Páscoa: tempo de renovação

Por Mary del Priore.

Páscoa: momento de renovação, de ressurreição, ou seja, de viver outra vez. Não a toa, seu símbolo é o ovo. Ovo que é metáfora de fecundidade. Tal como na tradição popular, é preciso ter boa mão para batê-los ou para dispô-los no ninho. Vivemos a Páscoa depois de atravessar, como num rito de iniciação, a lenta e tristonha semana da Paixão, para explodir, ao final, num Domingo festivo. No passado, era ao longo desses dias de introspecção e culpa que os fiéis se reuniam nas igrejas para rezar. Mergulhadas numa suave penumbra, aqui e ali entrecortada pela luz de velas, às escuras naves barrocas abrigavam casais que se aproveitavam do “escurinho” para trocar afagos. Segundo um viajante estrangeiro de passagem pelo Rio de Janeiro em 1846, era durante a consagração, momento mesmo em que as tais velas eram apagadas para induzir o fiel a maior recolhimento, que se multiplicavam os carinhos. Beijos, pisadelas e beliscões eram trocados, segundo as normas de namoro de antigamente 

Nada disso devia acontecer por acaso. Amor e sagrado sempre andaram juntos. Sabemos que as forças do amor, causa de toda a vida, são divinas e misteriosas.  E é o amor a força que nos permite mergulhar na noção de divindade, razão e fonte de toda a criação universal. Como diz o poeta, o amor não é apenas o sentimento que designa a solicitude em relação ao próximo ou a atração e a ternura  partilhadas entre seres humanos. O amor é uma corrente forte e profunda que nos move e dirige imperiosamente em direção a objetivos que estão além de nossa existência e de nós mesmos. É essa vontade divina que nos leva a pensar no bem estar de alguém, com toda a riqueza de manifestações e possibilidades. O amor diz respeito a vontade de dar e partilhar, de fazer o bem  de maneira desinteressada e sem pré condições. Ele nos incentiva ao abandono de nós mesmos em benefício de outrem, sem  qualquer desejo de recompensa. Finalmente, amor e sagrado andam juntos, pois é o primeiro que nos incita a identificar no segundo, ou seja, no sentido divino, uma força que não podemos medir nem contar. Força invisível e desconhecida  que é a razão e a fonte verdadeira da vida e do universo.
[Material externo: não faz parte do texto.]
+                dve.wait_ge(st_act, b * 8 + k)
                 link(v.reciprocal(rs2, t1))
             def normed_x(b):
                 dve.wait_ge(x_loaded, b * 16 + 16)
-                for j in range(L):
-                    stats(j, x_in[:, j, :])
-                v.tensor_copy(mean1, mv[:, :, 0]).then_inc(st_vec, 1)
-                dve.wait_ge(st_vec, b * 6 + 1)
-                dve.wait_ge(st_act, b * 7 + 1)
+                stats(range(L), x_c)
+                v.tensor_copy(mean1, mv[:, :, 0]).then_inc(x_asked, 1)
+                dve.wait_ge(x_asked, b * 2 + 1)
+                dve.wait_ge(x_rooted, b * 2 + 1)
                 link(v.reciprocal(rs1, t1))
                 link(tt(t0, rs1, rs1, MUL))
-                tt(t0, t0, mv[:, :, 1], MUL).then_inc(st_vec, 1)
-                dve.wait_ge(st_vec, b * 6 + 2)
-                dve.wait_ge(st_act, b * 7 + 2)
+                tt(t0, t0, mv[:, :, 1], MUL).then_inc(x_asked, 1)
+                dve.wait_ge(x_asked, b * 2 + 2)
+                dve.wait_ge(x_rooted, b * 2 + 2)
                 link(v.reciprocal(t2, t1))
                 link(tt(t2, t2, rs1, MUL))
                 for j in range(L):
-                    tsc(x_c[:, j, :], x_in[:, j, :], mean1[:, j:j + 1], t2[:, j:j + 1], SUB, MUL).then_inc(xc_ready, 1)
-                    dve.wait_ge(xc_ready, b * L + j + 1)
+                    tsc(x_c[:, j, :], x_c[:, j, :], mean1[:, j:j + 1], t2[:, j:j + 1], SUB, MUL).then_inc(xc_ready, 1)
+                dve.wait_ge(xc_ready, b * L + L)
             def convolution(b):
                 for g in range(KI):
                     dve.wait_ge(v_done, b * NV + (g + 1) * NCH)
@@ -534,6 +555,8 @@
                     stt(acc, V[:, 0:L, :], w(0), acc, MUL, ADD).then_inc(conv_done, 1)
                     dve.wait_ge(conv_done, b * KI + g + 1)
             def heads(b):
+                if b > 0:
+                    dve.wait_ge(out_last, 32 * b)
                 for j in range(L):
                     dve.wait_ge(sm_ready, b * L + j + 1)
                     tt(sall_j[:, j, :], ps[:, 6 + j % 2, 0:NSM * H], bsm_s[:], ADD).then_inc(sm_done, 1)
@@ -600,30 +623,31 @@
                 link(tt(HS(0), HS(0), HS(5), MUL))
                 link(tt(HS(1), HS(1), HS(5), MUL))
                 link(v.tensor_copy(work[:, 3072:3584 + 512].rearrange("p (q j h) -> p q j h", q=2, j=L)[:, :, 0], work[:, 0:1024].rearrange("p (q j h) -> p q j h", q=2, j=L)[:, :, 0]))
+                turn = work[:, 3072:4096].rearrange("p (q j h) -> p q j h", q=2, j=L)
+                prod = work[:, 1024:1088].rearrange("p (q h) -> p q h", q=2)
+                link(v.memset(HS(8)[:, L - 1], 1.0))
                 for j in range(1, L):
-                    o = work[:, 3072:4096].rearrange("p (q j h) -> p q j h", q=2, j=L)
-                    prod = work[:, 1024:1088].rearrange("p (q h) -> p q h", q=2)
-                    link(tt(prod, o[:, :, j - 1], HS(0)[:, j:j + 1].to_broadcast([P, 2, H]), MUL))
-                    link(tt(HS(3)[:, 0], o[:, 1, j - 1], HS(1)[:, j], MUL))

Por trás da festa comercial, feita de chocolates e coelhos de pelúcia, há, portanto, muita matéria para reflexão. A Páscoa é, ainda hoje, momento de ritualização e regeneração. Ritualização pois ela, como mito de eterno retorno, repete-se todo o ano. Sua ideia de reinicio perpétuo de um ciclo, (feito de vida, morte, ressurreição) se reproduz nos ritmos cósmicos e naturais: colheitas, dia e noite, as quatro estações. Mais. Suas leis de repetição projetam ordem e estabilidade num mundo em constante mudança ou em permanente desequilíbrio. A repetição nos convida a pensar que devemos caminhar para um outro mundo. Um mundo melhor. Ora, todas as passagens nos estimulam a criar utopias. Pouca importa o nome que recebam. O essencial é exatamente que a nova passagem seja ocasião de nos colocarmos frente à inextinguível utopia da mudança. Da transformação. Só a utopia é capaz de nos fazer crer nos valores do progresso.
Estamos deixando para trás um mundo de finita modernidade e terríveis violências. Dramas de guerras e genocídios, uma humanidade barulhenta e ao mesmo tempo surda, o crescente individualismo, a ética do dinheiro, enfim, tudo isso e mais um pouco é o legado do tempo que se encerra. “Nada de novo sob o sol”, diria o Eclesiastes.  Mas esperemos que o ciclo de repetições do qual a Páscoa faz parte, não nos traga o mesmo mundo que já conhecemos. 
Precisamos com urgência tornar a utopia ativa, agindo sem demora e como diz o filósofo, “prestando contas à história”. O mito do eterno retorno, mito embutido nos ritos da Páscoa, no símbolo do ovo, significa não o paraíso perdido, mas aquele que podemos e pudermos construir. Para vivermos o desafio de nos encontrar com a vida é preciso nos inserir numa dinâmica que nos transforme em seres melhores do que somos. Aproveitando momentos como esse para nos liberar de toda a tradição que seja negativa.  Despojando-nos de toda a resignação diante do horror. Abandonando todo o comodismo perante o desespero. Para isso, além de “ter boa mão”, como recomenda a tradição popular, melhor seria “dar a mão”.